5.- Las palabras fruto de la ira apenas tienen valor. Este es un punto importante: cuando uno está muy enojado, las palabras no expresan lo que de verdad hay en su corazón o en su mente, sino sólo el sentimiento de ira del momento. Es un hecho conocido que la ira ofusca la mente, obceca hasta la enajenación en casos extremos. Esta realidad es bien conocida por jueces y psicólogos. Por consiguiente, la creencia popular de que «cuando uno está enfadado dice lo que de verdad lleva dentro» es errónea y de consecuencias nefastas, porque se suele hacer un «museo» con estas desdichadas palabras que se guardan durante años. Nunca prestes demasiada atención a las palabras dichas en medio de una pelea.

6.- Busca la paz, no que te den la razón. Muchas personas se acercan al otro después de una discusión con un enfoque judicial. Aun sin darse cuenta, lo que buscan es que se les dé la razón o que se les desagravie. Si surge la disculpa o la petición de perdón, tanto mejor, pero ello no siempre es posible porque en muchos motivos de discusión, más de los que imaginamos, ambos tienen su parte de razón. Simplemente ven las cosas desde puntos de vista diferentes. Una realidad universal es que no todos vemos la misma realidad de igual manera. En estos casos es importante ponerse de acuerdo en que están en desacuerdo. De ahí nuestra última sugerencia.

7.- Escucha de verdad y ponte en el lugar del otro. ¿Por qué digo escucha «de verdad»? La inmensa mayoría de veces, en medio de un enfado, lo máximo que hacemos es oir al otro, pero raras veces le escuchamos. Escuchar implica un esfuerzo por entender sus reacciones, por qué habrá dicho o hecho tal cosa, qué razones o explicaciones puedo encontrar a su forma de actuar. Cuando este esfuerzo es mutuo, la paz viene sola.

A pesar de todo ello, no siempre es posible «ventilar el tema» el mismo día, antes de acostarse. A veces, incluso es preferible no hacerlo porque alguna de las dos partes está muy encendida y el fuego puede volver a avivarse si retoman el asunto demasiado pronto.

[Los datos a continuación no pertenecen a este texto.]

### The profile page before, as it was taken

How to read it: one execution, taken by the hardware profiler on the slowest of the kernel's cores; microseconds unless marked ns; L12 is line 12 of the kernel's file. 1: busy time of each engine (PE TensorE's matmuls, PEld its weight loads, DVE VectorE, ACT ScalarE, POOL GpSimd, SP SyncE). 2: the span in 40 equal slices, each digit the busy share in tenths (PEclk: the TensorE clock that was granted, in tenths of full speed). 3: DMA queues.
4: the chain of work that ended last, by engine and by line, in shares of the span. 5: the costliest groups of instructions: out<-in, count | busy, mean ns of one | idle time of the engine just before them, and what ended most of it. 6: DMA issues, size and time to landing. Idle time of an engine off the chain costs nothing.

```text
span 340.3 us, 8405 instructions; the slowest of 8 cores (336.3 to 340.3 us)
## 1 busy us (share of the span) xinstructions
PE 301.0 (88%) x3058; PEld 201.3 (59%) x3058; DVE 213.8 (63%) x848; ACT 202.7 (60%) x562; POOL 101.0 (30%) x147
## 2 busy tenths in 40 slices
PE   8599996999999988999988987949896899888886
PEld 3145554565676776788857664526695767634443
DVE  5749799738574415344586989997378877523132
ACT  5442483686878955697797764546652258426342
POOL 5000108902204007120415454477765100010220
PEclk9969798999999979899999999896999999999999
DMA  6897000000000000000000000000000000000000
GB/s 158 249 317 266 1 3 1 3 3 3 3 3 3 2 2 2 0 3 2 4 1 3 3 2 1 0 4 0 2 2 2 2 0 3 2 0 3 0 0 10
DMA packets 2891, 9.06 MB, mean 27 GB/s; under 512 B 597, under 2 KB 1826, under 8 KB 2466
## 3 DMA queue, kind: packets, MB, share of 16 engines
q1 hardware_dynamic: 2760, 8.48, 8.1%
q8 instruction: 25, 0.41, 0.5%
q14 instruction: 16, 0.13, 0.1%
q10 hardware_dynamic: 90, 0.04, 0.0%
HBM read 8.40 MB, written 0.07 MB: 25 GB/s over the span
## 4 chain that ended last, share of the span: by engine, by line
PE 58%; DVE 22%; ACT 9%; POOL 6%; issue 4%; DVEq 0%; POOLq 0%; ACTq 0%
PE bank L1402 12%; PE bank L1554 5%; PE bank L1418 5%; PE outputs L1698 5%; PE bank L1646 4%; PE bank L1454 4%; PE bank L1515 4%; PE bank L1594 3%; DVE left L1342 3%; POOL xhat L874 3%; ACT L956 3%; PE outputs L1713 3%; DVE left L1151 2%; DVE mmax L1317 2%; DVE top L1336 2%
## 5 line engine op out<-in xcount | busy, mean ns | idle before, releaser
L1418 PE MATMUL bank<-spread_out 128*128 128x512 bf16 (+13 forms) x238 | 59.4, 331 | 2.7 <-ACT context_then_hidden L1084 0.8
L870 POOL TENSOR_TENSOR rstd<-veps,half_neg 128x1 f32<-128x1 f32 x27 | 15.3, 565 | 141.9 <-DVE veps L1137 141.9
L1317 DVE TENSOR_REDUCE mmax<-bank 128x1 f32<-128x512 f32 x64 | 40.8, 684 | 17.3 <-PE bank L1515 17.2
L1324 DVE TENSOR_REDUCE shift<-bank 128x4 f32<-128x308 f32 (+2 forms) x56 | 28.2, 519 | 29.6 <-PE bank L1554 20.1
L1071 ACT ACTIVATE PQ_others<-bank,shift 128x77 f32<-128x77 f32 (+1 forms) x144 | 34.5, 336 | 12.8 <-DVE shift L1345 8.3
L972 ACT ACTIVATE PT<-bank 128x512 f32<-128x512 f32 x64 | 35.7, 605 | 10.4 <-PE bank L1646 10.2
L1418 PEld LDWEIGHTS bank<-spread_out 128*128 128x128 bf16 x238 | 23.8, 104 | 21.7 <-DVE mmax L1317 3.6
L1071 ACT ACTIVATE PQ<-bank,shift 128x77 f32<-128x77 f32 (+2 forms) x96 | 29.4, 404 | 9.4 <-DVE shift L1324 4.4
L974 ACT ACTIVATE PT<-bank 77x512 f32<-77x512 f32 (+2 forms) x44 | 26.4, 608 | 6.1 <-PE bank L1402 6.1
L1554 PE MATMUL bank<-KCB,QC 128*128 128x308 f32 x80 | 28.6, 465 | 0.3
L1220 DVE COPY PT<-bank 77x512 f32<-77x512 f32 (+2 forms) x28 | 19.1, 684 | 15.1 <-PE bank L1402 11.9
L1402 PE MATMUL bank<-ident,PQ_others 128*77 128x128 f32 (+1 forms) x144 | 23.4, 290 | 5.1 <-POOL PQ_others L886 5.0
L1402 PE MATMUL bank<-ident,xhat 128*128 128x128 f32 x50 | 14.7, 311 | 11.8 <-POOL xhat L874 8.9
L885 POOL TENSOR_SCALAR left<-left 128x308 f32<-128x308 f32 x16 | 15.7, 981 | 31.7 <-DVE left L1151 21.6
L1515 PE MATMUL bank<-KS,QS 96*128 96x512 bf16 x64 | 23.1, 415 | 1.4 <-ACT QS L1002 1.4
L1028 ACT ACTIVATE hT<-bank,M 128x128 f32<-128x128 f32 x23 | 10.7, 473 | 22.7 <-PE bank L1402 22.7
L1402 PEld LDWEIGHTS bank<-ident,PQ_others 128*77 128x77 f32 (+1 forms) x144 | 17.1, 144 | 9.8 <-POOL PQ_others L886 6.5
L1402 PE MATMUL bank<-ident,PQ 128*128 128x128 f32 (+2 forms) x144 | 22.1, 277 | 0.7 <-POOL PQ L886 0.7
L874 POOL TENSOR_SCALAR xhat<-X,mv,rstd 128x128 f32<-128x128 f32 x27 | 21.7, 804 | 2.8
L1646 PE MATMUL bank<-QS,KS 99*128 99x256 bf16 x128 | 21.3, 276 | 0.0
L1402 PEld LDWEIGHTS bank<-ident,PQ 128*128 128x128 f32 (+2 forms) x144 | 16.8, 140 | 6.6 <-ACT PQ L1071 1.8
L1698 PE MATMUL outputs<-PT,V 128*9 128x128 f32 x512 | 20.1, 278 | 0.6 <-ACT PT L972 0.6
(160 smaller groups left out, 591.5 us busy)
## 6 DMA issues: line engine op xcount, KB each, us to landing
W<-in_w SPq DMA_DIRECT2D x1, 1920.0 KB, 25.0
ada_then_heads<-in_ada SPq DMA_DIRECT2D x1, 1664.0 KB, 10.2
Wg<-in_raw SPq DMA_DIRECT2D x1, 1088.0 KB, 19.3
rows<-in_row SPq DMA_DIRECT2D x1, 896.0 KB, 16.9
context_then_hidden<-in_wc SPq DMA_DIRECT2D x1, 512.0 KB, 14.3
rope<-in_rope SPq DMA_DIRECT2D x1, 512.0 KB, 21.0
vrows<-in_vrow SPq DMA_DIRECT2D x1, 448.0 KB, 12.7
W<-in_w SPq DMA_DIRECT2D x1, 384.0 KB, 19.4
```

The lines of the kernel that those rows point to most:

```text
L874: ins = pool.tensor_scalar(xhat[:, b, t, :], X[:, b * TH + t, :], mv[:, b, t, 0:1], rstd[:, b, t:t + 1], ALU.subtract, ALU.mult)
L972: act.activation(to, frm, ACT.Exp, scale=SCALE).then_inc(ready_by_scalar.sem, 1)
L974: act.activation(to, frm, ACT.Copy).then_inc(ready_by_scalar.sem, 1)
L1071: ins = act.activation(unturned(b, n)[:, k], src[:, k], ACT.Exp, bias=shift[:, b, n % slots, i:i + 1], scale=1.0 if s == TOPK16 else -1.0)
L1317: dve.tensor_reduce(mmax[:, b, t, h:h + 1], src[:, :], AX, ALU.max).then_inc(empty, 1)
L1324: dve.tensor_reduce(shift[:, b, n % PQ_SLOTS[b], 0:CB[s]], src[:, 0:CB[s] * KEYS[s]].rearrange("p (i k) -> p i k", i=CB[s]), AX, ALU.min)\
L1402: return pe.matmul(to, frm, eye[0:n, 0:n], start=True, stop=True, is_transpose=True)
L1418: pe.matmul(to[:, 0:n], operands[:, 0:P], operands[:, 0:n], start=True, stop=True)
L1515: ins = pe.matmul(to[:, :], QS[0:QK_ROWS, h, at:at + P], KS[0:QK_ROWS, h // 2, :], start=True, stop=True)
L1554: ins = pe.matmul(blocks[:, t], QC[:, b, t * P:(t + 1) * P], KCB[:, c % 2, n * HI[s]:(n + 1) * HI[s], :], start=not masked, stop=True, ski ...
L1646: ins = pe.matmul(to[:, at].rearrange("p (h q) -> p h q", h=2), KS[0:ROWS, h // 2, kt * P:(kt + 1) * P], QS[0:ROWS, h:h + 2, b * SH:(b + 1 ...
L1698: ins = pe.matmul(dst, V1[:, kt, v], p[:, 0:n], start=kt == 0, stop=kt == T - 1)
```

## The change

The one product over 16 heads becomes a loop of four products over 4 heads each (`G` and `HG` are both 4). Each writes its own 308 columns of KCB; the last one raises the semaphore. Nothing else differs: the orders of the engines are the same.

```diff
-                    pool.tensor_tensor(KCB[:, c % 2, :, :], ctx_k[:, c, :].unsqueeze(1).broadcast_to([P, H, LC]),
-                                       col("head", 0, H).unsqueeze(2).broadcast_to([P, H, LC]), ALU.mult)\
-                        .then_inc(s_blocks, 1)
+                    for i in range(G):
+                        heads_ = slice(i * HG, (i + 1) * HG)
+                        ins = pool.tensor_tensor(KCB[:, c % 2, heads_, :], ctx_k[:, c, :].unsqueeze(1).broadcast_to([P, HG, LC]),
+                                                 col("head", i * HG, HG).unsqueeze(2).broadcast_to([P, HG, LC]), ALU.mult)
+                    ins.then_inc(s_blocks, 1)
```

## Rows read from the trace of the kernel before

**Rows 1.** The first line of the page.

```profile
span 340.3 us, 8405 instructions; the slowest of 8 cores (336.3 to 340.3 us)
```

Ya sea por razones de temperamento o por la naturaleza del problema en cuestión, en ocasiones es mejor «dormir sobre el asunto», dejarlo enfriar. En este caso, lo ideal es intentar hablar de nuevo al cabo de uno o dos días. Muchas veces descubrirán con sorpresa que ya no necesitan hacerlo porque el problema no les afecta tanto. ¿Qué ha ocurrido? Al apagarse el enojo, el problema motivo de la discusión ha quedado reducido a su tamaño real, mucho menor del que parecía tener horas antes. Sí, los sentimientos negativos, en este caso la ira (ocurre también con la ansiedad, la tristeza y otros sentimientos) siempre nos hacen ver los problemas mucho mayores de lo que en realidad son.

Estas sugerencias son como semillas. Su siembra paciente, realizada con humildad y espíritu de oración, es terreno bien abonado para que el Señor de nuestras relaciones las haga fructificar. Puede llevar su tiempo, como toda siembra, pero no te desanimes porque hay alguien aun más interesado que tú en derribar muros de separación: el Señor Jesús, cuyo ejemplo nos inspira y cuya gracia nos fortalece en la debilidad.